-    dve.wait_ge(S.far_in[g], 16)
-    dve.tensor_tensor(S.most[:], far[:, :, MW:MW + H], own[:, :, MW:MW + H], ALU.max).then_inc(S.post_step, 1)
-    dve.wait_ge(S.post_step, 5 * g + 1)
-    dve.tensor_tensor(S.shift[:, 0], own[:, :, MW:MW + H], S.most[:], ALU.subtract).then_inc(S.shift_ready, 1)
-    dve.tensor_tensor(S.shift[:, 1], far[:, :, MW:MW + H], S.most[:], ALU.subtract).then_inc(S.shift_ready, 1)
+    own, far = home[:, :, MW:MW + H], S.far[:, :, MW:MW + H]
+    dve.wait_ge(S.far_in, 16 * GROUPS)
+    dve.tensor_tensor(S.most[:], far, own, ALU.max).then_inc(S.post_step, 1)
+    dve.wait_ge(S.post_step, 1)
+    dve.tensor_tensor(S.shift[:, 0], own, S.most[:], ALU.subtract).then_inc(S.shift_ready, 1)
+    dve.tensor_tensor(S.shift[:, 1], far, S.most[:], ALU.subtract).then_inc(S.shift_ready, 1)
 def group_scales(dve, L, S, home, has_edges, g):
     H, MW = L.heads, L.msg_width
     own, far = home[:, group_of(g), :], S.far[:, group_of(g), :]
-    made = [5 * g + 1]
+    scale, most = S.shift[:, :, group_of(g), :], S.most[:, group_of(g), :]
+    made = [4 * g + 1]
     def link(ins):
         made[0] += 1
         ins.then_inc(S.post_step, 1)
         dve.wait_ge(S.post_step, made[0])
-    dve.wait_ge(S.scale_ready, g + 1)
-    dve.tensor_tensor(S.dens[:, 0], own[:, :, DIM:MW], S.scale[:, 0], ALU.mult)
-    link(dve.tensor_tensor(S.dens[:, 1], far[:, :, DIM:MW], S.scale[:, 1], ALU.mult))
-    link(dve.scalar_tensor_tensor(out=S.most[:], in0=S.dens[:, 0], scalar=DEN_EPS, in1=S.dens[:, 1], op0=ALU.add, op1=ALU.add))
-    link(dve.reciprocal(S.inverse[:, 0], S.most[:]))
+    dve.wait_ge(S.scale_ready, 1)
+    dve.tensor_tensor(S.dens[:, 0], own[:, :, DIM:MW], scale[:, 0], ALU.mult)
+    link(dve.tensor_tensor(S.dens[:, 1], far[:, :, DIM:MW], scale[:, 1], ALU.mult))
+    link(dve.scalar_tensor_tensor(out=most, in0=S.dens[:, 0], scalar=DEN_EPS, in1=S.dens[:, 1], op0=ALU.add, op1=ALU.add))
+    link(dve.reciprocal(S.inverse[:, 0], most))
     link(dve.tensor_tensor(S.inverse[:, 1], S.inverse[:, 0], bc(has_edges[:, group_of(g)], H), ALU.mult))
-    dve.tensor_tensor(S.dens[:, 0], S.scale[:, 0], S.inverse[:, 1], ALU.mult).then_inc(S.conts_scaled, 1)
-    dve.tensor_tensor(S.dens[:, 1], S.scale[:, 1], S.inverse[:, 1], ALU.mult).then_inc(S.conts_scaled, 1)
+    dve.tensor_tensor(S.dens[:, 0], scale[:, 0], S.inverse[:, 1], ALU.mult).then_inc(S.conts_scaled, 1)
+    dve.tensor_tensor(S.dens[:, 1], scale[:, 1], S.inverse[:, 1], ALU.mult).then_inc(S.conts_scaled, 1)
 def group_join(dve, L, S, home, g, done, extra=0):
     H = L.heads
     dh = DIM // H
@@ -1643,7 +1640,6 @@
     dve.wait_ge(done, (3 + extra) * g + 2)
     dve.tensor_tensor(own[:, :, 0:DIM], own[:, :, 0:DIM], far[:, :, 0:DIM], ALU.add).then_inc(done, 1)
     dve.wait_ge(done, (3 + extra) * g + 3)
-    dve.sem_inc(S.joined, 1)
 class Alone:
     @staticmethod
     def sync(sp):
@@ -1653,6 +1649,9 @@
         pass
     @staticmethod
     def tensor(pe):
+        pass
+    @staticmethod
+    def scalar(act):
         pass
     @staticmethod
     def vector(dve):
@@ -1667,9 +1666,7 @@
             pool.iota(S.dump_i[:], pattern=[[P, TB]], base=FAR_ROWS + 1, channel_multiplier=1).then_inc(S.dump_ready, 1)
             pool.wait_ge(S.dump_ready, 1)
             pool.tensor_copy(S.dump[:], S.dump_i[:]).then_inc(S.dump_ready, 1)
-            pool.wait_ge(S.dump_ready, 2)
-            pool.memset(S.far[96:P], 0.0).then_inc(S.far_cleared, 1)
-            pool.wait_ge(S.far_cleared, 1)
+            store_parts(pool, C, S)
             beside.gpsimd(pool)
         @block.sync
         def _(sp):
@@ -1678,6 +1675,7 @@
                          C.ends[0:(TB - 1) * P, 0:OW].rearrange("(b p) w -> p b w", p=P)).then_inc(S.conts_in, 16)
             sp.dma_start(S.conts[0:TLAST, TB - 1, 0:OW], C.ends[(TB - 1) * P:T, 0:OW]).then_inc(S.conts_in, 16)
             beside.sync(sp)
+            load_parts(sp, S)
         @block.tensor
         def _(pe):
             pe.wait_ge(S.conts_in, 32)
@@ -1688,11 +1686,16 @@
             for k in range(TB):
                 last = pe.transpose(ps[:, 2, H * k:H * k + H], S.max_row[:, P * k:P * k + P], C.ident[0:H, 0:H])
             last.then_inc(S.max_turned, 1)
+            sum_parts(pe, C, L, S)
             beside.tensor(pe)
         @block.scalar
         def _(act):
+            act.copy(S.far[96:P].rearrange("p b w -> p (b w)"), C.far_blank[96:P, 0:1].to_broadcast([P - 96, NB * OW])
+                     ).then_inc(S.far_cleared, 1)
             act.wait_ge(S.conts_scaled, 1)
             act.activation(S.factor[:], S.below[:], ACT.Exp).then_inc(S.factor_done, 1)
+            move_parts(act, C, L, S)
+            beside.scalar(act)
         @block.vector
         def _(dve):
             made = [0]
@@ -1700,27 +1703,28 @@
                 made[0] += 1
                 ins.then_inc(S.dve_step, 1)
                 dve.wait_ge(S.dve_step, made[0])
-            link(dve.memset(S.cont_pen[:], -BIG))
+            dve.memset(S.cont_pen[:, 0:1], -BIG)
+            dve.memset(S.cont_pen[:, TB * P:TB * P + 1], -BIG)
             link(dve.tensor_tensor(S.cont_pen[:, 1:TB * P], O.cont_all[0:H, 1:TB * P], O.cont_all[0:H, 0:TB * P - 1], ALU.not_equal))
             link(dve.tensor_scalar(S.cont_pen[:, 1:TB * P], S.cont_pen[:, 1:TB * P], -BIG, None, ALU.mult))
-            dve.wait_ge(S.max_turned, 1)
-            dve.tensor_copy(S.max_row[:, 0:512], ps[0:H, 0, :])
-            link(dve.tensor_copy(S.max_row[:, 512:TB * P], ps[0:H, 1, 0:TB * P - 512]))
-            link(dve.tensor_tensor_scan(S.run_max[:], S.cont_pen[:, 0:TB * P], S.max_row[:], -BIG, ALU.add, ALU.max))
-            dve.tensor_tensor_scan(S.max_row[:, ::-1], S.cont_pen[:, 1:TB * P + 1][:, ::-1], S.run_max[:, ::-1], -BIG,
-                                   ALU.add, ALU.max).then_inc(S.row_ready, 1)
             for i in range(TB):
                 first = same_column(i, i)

═══

WHAT YOU HAVE TO DO: Produce a word-for-word copy of everything above from the line holding "DIM:MW], scale[:, 0], ALU.mult)" down to the line holding "group_of(g)], H), ALU.mult))", with both of those lines kept.

TASK ANSWER:
+    dve.tensor_tensor(S.dens[:, 0], own[:, :, DIM:MW], scale[:, 0], ALU.mult)
+    link(dve.tensor_tensor(S.dens[:, 1], far[:, :, DIM:MW], scale[:, 1], ALU.mult))
+    link(dve.scalar_tensor_tensor(out=most, in0=S.dens[:, 0], scalar=DEN_EPS, in1=S.dens[:, 1], op0=ALU.add, op1=ALU.add))
+    link(dve.reciprocal(S.inverse[:, 0], most))
     link(dve.tensor_tensor(S.inverse[:, 1], S.inverse[:, 0], bc(has_edges[:, group_of(g)], H), ALU.mult))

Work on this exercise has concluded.